Here, p is of type list_item ** and holds the address of the pointer to the current list item. When we advance the pointer, we forward to the address of the pointer to the next list item.

In code, this translates to p = &(*p)->next, meaning we

  1. (*p): dereference the address to the pointer to the current list item
  2. ->next: dereference that pointer again and select the field that holds the address of the next list item
  3. &: take the address of that address field (i.e. get a pointer to it)

This corresponds to an interpretation of the data structure where the list is a a sequence of pointers to list_items (cf. Figure 3).

Maintaining a handle

An additional benefit of that particular interpretation is that it supports editing the next pointer of the predecessor of the current item throughout the entire traversal.

With p holding the address of a pointer to a list item, the comparison in the search loop becomes

while (*p != target)

The search loop will exit if *p equals target, and once it does, we are still able to modify *p since we hold its address p. Thus, despite iterating the loop until we hit target, we still maintain a handle (the address of the next field or the head pointer) that can be used to directly modify the pointer that points to the item.

This is the reason why we can modify the incoming pointer to an item to point to a different location using *p = target->next and why we do not need prev and cur pointers to traverse the list for item removal.

Going beyond

It turns out that the idea behind remove_elegant() can be applied to yield a particularly concise implementation of another function in the list API: insert_before(), i.e. inserting a given item before another one.

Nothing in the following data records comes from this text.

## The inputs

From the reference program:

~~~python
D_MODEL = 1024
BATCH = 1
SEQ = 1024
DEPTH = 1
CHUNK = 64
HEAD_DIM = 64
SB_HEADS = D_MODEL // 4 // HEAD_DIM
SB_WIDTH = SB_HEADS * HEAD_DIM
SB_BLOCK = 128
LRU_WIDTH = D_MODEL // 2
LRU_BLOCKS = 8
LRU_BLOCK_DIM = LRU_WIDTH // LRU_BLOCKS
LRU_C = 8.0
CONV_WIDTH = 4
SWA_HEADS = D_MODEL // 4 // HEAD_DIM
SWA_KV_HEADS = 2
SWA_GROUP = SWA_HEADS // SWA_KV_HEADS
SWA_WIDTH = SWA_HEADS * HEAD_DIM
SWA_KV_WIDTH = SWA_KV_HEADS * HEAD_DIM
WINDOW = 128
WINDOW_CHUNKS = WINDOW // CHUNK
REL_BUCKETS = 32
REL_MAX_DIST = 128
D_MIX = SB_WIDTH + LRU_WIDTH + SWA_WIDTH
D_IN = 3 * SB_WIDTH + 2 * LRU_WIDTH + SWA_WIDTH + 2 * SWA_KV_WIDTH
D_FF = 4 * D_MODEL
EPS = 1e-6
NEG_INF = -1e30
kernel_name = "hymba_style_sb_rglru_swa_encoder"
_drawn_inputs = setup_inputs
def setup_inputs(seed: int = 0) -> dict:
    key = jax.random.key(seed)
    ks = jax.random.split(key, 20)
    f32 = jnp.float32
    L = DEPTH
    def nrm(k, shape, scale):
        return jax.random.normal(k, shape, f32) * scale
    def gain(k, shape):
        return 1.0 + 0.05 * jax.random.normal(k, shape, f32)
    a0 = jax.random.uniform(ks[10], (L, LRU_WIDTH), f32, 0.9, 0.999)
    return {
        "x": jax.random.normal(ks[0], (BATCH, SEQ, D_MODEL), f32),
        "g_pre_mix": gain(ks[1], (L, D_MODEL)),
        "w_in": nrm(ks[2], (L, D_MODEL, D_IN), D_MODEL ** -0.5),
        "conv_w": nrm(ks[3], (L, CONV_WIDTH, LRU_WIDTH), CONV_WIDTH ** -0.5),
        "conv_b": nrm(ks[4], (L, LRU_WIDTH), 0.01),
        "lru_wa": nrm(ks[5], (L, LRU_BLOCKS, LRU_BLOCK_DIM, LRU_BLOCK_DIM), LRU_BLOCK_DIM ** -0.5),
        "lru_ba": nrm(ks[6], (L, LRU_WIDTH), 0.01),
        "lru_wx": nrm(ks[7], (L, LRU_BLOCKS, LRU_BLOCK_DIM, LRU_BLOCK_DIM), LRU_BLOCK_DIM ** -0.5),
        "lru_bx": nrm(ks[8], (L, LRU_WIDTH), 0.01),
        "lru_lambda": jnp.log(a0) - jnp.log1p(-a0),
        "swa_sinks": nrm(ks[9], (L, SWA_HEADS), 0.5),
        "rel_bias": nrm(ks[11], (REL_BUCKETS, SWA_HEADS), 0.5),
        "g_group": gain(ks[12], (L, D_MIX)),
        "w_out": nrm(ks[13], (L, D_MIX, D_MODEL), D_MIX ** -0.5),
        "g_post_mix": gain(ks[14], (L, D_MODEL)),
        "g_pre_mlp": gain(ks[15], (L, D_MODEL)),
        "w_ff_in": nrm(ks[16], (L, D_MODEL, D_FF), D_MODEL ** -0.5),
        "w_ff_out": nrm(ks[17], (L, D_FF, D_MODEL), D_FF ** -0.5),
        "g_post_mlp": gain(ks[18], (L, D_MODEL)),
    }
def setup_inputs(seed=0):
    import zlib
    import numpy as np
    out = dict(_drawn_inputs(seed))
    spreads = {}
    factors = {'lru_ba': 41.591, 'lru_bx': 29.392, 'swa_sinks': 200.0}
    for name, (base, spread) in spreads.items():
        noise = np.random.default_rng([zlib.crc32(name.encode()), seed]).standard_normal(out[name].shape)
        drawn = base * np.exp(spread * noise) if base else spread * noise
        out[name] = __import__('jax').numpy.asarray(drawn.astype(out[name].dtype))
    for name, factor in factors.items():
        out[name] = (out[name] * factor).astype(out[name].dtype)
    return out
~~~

Inserting before existing items

First, let's add the following declaration to the list API in list.h:

void insert_before(list *l, list_item *before, list_item *item);

The function will take a pointer to a list l, a pointer before to an item in that list and a pointer to a new list item item that the function will insert before before.

Quick refactor

Before we move on, we refactor the search loop into a separate function

static inline list_item **find_indirect(list *l, list_item *target)
{
        list_item **p = &l->head;
        while (*p != target)
                p = &(*p)->next;
        return p;
}

and use that function in remove_elegant() like so

void remove_elegant(list *l, list_item *target)
{
        list_item **p = find_indirect(l, target);
        *p = target->next;
}

Implementing insert_before()

Using find_indirect(), it is straightforward to implement insert_before():

void insert_before(list *l, list_item *before, list_item *item)
{
        list_item **p = find_indirect(l, before);
        *p = item;
        item->next = before;
}

A particularly beautiful outcome is that the implementation has consistent semantics for the edge cases: if before points to the list head, the new item will be inserted at the beginning of the list, if before is NULL or invalid (i.e. the item does not exist in l), the new item will be appended at the end.

Conclusion

The premise of the more elegant solution for item deletion is a single, simple change: using an indirect list_item ** pointer to iterate over the pointers to the list items. Everything else flows from there: there is no need for a special case or branching and a single iterator is sufficient to find and remove the target item. It also turns out that the same approach provides an elegant solution for item insertion in general and for insertion before an existing item in particular.

So, going back to Linus' initial comment: is it good taste? Hard to say, but it's certainly a different, creative and very elegant solution to a well-known CS task.